Background information
- Born: February 6, 1991 (age 35) Bergamo, Italy
- Origin: Italy
- Genres: Minimalist music, Contemporary classical music, Film score
- Occupations: Composer, musician
- Instruments: Piano, Violin, Guitar, Drums, Synthesizer, Rhodes
- Years active: 2012–present
- Website: www.andreatonoli.com

= Andrea Tonoli =

Italian composer and musician (born 1991)

Andrea Tonoli (born 6 February 1991, in Gandellino) is an Italian composer and musician, active in different genres including contemporary classical music, film music and post-rock.

== Early life ==
Born in Gandellino, near Bergamo, Italy, Tonoli started his music career at the age of 15. Refusing to take music lessons, he continued to play for many years as a self taught musician.

== Career ==
Listening to Ryuichi Sakamoto, Yiruma, Yann Tiersen and Ludovico Einaudi led Tonoli to compose a few songs, which in 2012 were released as his first album, Human.

In 2013, he lost his father due to a serious disease and that led him to stay out of the music world for a while.
After some months he wrote and recorded his 2nd album, Human B-Side. He started a netlabel the same year.

In April 2014, he went to London to perform at "Ont'Sofa" at the Gibson HQ.

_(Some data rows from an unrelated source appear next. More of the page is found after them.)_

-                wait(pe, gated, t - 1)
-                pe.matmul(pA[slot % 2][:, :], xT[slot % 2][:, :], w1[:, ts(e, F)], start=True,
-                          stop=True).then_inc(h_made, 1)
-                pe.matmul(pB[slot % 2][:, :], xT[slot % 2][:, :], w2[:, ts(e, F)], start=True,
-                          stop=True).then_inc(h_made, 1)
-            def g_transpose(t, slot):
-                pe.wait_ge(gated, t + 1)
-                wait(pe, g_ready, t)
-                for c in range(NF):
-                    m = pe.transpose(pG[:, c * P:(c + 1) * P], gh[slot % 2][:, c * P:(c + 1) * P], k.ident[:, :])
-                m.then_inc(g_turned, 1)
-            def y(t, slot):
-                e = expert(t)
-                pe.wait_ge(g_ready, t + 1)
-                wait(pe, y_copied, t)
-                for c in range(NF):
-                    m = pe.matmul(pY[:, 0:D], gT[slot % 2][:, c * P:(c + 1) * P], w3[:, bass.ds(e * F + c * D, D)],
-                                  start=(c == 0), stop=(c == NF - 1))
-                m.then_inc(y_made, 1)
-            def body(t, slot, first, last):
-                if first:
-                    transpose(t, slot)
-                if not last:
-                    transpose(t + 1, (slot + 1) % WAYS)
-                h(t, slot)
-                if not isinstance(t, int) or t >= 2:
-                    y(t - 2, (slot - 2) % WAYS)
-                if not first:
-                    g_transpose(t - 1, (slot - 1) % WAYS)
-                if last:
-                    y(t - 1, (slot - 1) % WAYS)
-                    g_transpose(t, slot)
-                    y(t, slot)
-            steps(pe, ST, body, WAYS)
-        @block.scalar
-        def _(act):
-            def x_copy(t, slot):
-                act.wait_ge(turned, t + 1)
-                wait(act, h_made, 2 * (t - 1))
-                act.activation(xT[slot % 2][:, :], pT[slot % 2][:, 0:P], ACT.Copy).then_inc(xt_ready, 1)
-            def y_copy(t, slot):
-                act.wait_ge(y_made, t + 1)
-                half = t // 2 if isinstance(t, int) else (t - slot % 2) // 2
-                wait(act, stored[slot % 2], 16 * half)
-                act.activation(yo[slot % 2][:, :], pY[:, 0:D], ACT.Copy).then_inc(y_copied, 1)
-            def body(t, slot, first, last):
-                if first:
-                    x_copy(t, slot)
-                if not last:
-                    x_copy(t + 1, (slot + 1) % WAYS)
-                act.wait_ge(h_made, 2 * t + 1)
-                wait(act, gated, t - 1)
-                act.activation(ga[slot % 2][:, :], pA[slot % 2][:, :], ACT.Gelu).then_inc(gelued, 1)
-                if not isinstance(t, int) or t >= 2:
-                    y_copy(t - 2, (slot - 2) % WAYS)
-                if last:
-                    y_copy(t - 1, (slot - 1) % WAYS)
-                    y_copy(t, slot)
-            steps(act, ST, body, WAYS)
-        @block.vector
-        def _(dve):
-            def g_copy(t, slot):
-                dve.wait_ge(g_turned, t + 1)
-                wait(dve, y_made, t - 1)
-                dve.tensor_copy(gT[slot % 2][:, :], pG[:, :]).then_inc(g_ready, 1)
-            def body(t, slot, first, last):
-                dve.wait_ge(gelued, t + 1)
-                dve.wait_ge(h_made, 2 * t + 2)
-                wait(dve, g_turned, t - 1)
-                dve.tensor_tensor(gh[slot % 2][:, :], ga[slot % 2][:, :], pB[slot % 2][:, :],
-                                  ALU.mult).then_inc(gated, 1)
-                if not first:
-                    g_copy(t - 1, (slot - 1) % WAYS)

Tonoli released his first music video on December 19, 2014, for the song "Aurora". This song was the first track from his fourth album, Met by the Moonlight, which was released the same month. From the beginning of 2015, he started touring Italy with Met by the Moonlight, and in February he released his first official collection Ace of Hearts. In February 2015, he earned his first nomination for an international award, the Hollywood Music in Media Awards as the best New Age Artist of the Year with the song "Aurora".

Tonoli stayed in Hollywood for the entire month of November, composing his new album and attending the awards. On December 21, 2015, he released a Special Edition of Met by the Moonlight. In 2016 he started a "comeback" tour in Italy, starting from his hometown, Gandellino.

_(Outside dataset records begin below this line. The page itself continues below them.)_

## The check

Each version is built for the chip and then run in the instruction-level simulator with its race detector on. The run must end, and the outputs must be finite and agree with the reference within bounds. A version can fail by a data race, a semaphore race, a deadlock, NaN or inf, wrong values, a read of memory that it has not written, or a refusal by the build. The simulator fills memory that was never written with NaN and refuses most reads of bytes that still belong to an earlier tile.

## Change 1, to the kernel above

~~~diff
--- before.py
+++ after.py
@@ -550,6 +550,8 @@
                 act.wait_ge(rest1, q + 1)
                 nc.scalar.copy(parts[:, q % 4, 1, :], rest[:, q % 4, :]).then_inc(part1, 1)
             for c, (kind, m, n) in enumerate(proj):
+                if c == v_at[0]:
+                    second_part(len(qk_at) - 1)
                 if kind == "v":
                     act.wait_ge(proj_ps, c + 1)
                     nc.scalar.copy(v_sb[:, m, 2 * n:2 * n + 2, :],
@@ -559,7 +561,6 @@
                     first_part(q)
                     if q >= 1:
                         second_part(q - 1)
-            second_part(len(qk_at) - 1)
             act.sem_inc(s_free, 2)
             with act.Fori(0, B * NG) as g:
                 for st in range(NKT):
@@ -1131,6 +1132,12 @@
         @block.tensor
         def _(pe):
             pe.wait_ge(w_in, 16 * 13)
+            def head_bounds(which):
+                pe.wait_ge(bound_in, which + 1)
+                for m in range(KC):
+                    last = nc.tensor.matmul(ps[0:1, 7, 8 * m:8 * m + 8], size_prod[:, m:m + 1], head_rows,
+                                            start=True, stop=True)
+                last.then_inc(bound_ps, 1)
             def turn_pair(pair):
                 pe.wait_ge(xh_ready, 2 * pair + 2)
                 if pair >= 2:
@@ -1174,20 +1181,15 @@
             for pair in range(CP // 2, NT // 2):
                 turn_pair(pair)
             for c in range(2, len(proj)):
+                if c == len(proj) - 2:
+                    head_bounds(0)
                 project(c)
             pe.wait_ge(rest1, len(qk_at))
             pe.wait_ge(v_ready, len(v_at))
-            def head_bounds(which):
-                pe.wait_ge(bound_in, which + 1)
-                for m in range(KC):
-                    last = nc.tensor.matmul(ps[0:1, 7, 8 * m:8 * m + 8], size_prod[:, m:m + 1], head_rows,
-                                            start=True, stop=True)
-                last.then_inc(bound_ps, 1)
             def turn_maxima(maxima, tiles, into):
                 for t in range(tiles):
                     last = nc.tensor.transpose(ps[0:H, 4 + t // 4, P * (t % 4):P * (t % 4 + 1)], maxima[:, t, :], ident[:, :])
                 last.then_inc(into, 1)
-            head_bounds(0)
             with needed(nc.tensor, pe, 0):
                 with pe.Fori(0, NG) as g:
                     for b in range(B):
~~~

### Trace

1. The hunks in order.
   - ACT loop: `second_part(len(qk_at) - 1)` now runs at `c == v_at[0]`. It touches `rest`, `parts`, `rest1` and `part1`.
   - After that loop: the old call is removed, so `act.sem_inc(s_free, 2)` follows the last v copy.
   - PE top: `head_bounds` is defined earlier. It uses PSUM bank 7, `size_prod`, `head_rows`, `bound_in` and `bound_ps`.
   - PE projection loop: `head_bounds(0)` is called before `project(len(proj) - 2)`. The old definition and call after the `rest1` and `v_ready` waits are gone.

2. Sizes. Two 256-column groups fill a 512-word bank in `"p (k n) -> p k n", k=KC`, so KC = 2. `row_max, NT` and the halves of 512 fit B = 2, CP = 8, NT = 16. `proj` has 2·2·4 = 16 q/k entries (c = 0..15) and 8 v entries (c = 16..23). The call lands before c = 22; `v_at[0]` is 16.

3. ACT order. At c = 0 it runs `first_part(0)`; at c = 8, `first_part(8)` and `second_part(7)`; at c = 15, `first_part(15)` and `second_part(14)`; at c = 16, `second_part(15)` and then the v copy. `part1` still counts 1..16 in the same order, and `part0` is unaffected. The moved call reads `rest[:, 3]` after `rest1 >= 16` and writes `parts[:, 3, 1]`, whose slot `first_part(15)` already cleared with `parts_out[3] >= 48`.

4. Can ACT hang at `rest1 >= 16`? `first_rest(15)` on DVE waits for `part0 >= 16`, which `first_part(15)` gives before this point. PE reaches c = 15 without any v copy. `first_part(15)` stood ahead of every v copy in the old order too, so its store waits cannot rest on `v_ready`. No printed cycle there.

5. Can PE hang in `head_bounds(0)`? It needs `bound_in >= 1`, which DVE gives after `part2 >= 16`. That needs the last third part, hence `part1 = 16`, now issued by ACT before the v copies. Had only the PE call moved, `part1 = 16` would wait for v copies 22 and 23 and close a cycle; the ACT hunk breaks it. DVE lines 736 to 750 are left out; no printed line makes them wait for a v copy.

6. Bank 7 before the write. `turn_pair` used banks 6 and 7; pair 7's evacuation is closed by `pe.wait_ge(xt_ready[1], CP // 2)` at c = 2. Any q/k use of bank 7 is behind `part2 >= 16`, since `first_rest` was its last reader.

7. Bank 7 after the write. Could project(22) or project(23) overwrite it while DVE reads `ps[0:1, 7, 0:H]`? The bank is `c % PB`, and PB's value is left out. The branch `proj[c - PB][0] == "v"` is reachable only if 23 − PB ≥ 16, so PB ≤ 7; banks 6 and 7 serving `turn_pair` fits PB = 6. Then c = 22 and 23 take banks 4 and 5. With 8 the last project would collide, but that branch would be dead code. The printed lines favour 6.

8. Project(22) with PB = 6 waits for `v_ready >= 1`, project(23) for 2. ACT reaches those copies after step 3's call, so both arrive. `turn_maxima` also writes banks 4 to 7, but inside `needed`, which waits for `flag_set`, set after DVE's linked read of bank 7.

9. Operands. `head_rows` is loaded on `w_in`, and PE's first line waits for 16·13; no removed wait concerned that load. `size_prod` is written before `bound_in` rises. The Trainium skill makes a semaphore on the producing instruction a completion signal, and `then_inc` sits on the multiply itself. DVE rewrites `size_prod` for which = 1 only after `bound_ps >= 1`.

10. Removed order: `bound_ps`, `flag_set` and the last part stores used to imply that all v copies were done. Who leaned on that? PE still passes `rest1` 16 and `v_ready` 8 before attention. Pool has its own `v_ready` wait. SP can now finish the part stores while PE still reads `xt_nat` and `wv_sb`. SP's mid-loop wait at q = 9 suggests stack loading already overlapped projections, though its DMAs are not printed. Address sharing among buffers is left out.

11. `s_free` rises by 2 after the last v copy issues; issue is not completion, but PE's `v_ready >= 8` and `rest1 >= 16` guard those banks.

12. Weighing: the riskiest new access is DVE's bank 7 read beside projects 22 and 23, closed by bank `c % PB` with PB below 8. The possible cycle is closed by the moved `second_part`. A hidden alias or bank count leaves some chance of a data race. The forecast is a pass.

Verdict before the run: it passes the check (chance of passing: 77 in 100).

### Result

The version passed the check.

From 2014 to 2016, he's been a member of the Post-Rock Italian band L.E.D.

In 2017 he released his new album Anarchangel Vol.1 which he took on tour for the entire year in Europe.

After the release of Anarchangel Vol.1 his music has been used in projects by Paul Nicklen and National Geographic, Vogue (magazine), and entered the movie industry, with songs being used and licensed as official soundtracks all over the world, as in Ephemere: La Bellezza Inevitabile and many others.

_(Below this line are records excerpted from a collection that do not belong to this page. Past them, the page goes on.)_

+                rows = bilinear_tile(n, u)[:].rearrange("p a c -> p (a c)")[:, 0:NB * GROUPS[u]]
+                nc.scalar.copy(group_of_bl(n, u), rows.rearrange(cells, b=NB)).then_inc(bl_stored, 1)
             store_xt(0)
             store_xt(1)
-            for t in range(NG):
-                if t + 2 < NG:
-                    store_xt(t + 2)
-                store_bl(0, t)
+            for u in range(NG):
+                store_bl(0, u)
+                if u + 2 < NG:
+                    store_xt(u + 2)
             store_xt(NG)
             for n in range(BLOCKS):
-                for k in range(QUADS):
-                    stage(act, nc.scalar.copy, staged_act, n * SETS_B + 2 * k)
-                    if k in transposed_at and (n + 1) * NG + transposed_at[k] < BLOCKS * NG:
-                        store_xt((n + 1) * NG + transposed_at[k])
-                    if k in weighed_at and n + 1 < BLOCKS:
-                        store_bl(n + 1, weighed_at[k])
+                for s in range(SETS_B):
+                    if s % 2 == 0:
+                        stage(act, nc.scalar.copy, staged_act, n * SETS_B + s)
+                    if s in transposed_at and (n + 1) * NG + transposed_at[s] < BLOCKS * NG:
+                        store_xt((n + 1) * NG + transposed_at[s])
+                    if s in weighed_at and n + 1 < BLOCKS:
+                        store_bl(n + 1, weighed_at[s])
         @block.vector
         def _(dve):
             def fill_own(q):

In 2018 he published his first autobiographical book: "Tra Ali e Cenere: Diario di un giovane sogno" which was then translated into an English version: Of Wings and Ashes: tales of a neverending dream, printed and distributed by Amazon (company).

In 2018 his song "South Cross Prayer" became the soundtrack of a viral video about time by Jay Shetty making the song viral in Asia, where it got licensed for many advs, TV series and commercials in the next years, as in China with The Oath of Love "Production Special" (2021) and Zwilling J. A. Henckels adv (2020) or in South Korea with Wonderwall Acting Masterclass (2021) with Ha Jung-woo and the third episode of Lee Min-ho X Lee Seung-gi webseries (2020).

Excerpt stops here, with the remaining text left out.